Supplied material:

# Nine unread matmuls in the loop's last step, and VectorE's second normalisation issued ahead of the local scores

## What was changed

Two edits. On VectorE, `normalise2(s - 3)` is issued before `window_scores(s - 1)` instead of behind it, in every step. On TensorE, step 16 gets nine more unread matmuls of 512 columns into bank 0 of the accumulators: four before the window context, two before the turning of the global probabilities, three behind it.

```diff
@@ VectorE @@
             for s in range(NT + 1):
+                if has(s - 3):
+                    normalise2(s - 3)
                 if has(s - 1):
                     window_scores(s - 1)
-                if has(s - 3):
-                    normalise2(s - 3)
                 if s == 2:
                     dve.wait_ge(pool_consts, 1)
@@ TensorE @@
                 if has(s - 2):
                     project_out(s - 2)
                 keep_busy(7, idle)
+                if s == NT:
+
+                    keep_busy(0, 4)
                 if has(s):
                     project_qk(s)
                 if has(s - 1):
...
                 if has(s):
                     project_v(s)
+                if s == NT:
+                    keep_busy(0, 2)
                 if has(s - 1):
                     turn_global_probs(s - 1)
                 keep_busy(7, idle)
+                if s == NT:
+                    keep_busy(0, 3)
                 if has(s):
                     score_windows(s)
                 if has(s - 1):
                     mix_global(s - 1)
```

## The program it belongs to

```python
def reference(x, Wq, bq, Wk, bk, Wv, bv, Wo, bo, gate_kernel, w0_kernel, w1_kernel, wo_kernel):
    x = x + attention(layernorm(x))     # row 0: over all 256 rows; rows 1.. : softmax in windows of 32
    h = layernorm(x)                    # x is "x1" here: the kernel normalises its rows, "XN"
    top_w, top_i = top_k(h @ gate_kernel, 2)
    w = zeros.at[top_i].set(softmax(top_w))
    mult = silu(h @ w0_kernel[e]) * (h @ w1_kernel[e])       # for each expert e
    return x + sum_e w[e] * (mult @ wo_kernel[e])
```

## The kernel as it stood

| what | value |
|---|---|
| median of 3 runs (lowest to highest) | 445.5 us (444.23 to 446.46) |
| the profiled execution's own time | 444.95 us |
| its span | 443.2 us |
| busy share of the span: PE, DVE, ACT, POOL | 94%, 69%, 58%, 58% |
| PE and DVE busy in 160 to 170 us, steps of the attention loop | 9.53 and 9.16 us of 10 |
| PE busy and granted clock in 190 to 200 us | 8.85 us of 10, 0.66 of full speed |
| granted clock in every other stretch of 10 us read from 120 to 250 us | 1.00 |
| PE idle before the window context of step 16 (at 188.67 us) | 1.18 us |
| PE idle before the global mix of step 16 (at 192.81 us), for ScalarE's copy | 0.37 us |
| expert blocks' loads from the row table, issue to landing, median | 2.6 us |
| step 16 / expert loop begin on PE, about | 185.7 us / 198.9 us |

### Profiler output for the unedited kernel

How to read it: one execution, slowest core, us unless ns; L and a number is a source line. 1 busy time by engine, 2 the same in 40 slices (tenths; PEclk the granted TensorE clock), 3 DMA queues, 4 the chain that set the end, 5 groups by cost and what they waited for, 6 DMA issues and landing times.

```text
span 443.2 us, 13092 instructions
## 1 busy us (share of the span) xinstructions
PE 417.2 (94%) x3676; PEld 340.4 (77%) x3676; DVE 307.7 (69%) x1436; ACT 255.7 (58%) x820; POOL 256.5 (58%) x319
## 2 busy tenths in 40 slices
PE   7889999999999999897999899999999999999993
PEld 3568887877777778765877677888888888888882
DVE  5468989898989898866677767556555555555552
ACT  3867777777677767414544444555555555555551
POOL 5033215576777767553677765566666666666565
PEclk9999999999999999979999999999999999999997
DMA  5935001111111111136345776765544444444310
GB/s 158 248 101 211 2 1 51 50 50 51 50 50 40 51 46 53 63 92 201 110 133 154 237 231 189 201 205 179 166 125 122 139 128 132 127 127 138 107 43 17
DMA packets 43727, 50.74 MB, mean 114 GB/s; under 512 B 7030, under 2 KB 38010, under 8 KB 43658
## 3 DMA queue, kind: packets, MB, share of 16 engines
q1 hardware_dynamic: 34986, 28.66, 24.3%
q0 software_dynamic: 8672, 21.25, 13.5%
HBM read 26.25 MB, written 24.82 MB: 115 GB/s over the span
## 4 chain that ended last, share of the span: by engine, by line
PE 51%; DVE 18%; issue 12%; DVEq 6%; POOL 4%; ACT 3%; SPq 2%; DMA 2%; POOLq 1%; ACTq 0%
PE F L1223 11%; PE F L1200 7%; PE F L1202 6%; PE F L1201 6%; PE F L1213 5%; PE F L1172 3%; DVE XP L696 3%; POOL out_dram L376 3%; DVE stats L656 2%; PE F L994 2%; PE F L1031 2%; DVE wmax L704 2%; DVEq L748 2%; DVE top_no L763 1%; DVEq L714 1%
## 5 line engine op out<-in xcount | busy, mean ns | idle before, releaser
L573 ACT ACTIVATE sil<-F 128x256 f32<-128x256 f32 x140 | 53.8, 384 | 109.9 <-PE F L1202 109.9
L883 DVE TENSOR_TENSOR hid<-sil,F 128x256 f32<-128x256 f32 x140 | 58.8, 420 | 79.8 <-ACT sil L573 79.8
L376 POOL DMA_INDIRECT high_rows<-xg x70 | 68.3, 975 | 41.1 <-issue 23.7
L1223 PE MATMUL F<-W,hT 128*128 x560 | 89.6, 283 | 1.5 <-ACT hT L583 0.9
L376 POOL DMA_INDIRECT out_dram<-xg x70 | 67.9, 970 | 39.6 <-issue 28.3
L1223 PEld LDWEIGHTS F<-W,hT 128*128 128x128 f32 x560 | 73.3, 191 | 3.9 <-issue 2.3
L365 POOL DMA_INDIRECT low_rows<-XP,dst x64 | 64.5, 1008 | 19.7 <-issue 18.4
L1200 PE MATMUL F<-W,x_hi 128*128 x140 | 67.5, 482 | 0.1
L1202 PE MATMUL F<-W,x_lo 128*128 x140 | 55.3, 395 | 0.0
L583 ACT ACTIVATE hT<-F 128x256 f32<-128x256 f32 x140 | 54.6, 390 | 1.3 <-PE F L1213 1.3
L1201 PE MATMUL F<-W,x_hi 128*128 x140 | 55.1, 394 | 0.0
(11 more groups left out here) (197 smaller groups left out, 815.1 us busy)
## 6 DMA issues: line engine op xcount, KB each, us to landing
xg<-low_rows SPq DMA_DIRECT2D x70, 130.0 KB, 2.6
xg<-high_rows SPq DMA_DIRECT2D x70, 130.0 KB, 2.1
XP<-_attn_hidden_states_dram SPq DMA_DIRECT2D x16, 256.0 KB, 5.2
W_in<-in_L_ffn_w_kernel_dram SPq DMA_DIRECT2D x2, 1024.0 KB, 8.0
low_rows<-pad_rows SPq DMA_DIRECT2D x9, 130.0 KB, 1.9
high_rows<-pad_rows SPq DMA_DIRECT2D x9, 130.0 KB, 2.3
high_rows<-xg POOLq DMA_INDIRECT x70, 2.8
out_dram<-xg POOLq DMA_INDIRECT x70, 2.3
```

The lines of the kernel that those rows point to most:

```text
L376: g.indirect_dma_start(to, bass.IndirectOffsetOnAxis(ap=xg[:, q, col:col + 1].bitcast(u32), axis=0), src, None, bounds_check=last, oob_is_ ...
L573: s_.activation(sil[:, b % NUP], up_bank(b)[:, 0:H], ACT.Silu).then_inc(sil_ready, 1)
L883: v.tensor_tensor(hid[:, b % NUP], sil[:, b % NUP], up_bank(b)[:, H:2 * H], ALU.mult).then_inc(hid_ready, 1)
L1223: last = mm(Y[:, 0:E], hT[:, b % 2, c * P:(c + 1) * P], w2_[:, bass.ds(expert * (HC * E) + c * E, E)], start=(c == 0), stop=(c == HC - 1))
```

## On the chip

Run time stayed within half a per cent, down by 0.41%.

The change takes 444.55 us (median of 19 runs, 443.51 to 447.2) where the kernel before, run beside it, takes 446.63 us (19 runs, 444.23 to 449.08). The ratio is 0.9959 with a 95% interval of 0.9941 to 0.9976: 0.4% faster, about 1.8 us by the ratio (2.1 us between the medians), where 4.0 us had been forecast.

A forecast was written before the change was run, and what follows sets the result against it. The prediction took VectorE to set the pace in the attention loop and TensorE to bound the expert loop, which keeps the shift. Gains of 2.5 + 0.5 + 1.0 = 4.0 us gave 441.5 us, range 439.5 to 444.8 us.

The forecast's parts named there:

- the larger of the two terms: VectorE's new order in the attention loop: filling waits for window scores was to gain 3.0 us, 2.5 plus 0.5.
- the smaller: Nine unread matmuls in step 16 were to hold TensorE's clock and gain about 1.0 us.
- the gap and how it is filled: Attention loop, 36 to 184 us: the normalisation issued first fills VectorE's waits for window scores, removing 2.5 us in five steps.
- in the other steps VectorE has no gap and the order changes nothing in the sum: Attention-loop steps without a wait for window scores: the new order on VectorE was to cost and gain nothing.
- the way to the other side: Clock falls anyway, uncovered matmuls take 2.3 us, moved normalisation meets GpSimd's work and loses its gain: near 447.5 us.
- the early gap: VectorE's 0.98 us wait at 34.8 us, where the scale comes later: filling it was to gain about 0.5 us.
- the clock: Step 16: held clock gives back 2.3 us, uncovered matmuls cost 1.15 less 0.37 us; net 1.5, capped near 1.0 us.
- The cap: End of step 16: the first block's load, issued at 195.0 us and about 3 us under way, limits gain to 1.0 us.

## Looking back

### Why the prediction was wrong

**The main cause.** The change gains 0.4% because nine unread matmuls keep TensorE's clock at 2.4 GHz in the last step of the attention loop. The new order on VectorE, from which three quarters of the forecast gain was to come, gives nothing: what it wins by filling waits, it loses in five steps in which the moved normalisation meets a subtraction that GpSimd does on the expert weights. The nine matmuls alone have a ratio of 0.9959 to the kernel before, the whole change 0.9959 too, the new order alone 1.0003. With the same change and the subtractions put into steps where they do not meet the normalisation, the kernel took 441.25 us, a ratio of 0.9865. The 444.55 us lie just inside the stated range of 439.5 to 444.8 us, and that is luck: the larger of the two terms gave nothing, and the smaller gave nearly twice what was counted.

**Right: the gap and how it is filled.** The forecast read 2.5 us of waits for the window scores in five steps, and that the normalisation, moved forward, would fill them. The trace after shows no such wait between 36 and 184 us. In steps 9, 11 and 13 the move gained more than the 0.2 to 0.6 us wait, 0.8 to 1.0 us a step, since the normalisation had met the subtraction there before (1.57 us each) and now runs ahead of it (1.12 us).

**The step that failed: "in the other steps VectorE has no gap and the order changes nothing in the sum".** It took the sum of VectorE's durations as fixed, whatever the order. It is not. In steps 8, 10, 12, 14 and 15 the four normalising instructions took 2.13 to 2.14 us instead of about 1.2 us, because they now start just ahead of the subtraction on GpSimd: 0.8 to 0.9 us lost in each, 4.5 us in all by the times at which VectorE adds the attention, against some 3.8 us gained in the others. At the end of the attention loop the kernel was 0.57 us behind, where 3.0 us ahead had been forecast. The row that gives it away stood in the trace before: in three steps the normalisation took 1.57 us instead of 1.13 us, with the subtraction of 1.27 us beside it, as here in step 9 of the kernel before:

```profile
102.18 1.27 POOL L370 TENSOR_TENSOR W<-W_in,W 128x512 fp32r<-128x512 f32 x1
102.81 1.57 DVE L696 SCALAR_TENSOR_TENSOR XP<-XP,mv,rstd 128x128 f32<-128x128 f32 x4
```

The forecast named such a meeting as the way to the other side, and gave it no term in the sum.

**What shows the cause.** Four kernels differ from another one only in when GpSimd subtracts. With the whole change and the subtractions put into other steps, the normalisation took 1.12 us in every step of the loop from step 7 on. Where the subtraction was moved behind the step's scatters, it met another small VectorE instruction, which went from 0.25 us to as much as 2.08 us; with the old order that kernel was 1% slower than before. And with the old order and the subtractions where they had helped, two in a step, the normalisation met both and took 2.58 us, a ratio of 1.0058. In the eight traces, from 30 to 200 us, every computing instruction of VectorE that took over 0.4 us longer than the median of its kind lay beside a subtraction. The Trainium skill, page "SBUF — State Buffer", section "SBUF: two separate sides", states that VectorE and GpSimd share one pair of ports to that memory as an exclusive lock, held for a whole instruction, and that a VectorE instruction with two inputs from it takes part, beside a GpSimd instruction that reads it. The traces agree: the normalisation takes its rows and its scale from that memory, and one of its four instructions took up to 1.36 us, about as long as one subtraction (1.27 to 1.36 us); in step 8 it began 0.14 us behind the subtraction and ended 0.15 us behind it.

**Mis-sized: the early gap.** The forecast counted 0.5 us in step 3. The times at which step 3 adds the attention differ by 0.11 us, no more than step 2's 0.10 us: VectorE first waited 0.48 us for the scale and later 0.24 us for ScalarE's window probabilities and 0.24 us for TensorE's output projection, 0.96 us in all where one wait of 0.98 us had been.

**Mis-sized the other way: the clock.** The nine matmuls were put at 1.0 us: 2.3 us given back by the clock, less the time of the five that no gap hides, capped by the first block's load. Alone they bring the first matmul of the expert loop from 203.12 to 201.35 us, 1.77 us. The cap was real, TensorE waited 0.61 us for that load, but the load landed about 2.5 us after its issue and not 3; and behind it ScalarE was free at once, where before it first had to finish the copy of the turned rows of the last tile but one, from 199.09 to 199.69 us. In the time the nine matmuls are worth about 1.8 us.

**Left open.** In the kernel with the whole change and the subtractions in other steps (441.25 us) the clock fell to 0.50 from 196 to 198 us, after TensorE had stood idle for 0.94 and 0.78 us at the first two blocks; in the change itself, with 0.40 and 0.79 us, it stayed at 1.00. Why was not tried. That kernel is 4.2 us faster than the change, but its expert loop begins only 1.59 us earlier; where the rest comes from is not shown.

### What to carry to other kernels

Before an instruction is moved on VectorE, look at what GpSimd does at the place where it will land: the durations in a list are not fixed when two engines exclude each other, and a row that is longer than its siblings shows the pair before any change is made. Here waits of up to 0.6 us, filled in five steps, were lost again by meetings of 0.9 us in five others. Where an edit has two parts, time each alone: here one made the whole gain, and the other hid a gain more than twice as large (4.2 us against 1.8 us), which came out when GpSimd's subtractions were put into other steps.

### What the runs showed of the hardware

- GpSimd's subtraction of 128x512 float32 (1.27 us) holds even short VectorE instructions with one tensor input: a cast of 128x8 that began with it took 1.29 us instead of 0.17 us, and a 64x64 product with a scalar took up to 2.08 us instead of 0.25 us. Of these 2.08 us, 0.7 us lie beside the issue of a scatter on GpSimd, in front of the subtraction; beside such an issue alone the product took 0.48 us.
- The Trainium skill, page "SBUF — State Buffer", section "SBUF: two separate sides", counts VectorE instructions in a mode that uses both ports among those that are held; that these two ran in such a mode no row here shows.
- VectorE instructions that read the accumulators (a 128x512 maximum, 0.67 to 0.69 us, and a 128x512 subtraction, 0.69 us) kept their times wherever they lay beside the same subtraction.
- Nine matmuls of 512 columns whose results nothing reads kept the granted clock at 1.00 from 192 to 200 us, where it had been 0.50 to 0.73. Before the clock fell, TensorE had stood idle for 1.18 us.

Exercise brief: Word for word, repeat the data from its first line through the line with "## What was changed", including both of those lines and no others.

Output:
# Nine unread matmuls in the loop's last step, and VectorE's second normalisation issued ahead of the local scores

## What was changed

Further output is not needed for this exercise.